Lol, if you visit AVSForum, this is the point where people will mention you're better off buying more storage than converting to a smaller format. Not only do you get to keep the original quality, you also cut down significantly on the time and effort required for encoding. If you just rip the main feature as individual vob/mpeg files, you still save quite a bit of space.
On to other things, what dual quad-core set-up are you planning on? LGA 771 boards? I seem to recall seeing benchmarks floating around that Core i7 is near/on-par with dual LGA771. When you take into account the cost of FB-DIMMs and that you have to buy two expensive processors, going the Core i7 route might be the better deal.
Here's a pretty good benchmark for x264 encoding:
http://www.techarp.com/showarticle.aspx?artno=442
There are results there for 8-core set-ups. If you browse the TechARP forums, you'll also find results for Core i7 processors that haven't been added to the list yet. There's also an HD version of that benchmark. Link's in the article. Almost all GUI I know rely on x264 for the actual encoding so barring differences in encoding options, all of them should work around the same speed. x264 is pretty efficient and scales quite well on multi-core set-ups. Some of the x264 devs hang out at the Doom9 forums so maybe you can ask some questions there. I've found Doom9 to be an excellent resource for anything video encoding related.
From your comments, though, I'm guessing you don't really need faster hardware. You just need a better workflow.
How are you ripping the DVDs? Are you encoding directly from the physical discs? If so, I would suggest allocating a largish hard drive (internal SATA or eSATA) for containing temporary rips, then doing batch encodes from the rips. It'll only take maybe around 10 minutes to rip a full DVD to ISO format or VIDEO-TS folder. Assuming it's actually 12 minutes per disc including the manual labor of changing discs, etc, that still equates to 6 discs per hour. In 3 hours, that's 18 discs. Set-up an encoding queue for all 18 discs and let it batch encode. I'm betting it'll probably finish (the encoding part) in 2 days tops. If you allocate a whole weekend to doing straight rips to, say, a 1TB drive, you can get even more efficient. Granted, you pretty much can't use your PC while it's encoding, but I'm pretty sure you've got 3 or more spares you can work on.
Other tips:
- Use local drives. Windows' (particularly XP's) TCP/IP stack seems to be somewhat lacking. That or the default options just suck. Trying to read/write from network hard drives will probably slow down the process, even if all computers are on gigabit.

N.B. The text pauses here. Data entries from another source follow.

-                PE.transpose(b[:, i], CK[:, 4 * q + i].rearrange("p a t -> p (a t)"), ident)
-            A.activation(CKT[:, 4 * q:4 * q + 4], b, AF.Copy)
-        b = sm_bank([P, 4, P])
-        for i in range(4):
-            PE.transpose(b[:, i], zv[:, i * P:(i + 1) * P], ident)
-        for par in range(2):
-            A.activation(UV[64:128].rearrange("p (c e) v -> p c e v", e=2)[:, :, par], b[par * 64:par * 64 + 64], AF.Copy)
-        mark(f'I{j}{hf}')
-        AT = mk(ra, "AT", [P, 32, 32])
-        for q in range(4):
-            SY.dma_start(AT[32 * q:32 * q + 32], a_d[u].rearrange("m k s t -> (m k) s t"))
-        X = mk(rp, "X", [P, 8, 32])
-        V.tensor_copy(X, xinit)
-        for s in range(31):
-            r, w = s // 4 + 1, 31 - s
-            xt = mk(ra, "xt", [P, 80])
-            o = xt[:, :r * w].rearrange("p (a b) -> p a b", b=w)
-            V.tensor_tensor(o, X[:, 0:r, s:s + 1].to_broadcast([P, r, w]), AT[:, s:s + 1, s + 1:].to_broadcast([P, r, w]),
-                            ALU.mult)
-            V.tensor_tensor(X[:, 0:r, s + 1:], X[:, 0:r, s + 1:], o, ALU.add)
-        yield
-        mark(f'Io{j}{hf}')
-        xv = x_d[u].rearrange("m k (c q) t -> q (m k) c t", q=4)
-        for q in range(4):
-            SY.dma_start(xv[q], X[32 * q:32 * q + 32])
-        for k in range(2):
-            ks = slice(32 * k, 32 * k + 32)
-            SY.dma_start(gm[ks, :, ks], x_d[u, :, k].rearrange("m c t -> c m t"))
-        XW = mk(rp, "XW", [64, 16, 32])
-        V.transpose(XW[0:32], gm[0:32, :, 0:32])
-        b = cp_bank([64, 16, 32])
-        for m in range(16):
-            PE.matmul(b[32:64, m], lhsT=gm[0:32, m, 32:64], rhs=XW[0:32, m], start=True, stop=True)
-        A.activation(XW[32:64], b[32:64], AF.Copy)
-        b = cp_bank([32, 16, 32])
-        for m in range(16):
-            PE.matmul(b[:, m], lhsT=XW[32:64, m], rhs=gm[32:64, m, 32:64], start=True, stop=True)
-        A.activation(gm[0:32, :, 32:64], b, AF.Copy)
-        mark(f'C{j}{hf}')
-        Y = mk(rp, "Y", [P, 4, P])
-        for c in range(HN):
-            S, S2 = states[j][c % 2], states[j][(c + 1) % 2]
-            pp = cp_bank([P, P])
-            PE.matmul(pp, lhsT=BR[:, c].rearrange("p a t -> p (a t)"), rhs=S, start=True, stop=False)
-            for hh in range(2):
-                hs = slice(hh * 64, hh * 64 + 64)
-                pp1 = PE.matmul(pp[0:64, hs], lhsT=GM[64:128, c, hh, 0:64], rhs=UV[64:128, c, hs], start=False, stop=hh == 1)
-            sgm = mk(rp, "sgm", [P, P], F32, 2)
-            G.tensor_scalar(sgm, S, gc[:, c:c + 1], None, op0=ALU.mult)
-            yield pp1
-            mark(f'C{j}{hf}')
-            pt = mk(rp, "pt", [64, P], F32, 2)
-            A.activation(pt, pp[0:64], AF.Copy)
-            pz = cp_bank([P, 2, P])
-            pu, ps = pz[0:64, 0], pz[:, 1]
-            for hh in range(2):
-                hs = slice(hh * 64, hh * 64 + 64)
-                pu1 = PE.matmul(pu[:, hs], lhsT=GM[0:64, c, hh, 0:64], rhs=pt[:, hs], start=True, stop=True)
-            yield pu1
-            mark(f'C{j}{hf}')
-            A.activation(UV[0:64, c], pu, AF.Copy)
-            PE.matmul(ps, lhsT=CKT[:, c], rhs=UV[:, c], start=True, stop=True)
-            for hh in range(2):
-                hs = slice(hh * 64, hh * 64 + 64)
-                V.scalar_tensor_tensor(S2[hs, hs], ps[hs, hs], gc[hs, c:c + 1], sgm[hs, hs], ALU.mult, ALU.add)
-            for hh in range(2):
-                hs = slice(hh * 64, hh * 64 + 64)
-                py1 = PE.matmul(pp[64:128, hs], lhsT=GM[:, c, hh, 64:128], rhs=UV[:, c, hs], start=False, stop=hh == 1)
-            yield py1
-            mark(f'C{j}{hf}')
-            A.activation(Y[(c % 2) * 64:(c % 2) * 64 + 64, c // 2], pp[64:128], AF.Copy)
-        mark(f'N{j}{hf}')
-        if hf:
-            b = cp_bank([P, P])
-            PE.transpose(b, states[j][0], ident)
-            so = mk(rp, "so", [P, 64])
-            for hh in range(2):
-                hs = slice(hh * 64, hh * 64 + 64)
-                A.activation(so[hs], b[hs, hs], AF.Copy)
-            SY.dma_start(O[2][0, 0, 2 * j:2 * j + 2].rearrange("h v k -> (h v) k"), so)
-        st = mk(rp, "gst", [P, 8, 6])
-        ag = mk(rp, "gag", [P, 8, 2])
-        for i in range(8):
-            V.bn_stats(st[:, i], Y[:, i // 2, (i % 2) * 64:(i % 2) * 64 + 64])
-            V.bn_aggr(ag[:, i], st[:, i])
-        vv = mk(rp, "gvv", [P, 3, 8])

- Use a SATA DVD drive. If you encounter DVDs with RipGuard, ARccOS or similar copy protection mechanisms (intentional "corrupted" sectors), IDE drives can regress into PIO mode (2x-4x speed) and oftentimes, you'd have to re-install the IDE channel and reboot to fix it.
- If you're buying a new DVD drive, make sure it doesn't have RipLock or the "feature" can be turned off.
- Don't bother with SSDs. You're better off getting huge hard drives for use as temporary drives. Sequential read/write speed on those are pretty good already. The Western Digital Caviar Black and Samsung Spinpoint F drives are pretty fast. I'd go with the WD for the 5-year warranty.
The most time-consuming part of the whole DVD-ripping/conversion process is the manual labor, in this case, changing discs and setting-up the encoding options. The actual encoding is just number-crunching which the computer can easily handle without supervision. If you finish the first two parts and let the computer do its job encoding without any breaks, you can finish much more quickly. There's a reason why the production line was developed.
Phew. Hopefully, you haven't fallen asleep after that long-winded reply.
Addendum:
Yeah, yeah, this is an excruciatingly long post but I just noticed this.
dicecca112 wrote:I tried Badaaboom, but I could get it to rip to 720p correctly.
Don't bother encoding your DVD rips to 720p. You won't be getting more detail than what the original DVD came with and quality would actually suffer because you have less bits per pixel (assuming you use the same bitrate). Chances are, the video processor on your TV will do a much better job upconverting from 480p to 720p/1080p than the encoding software will.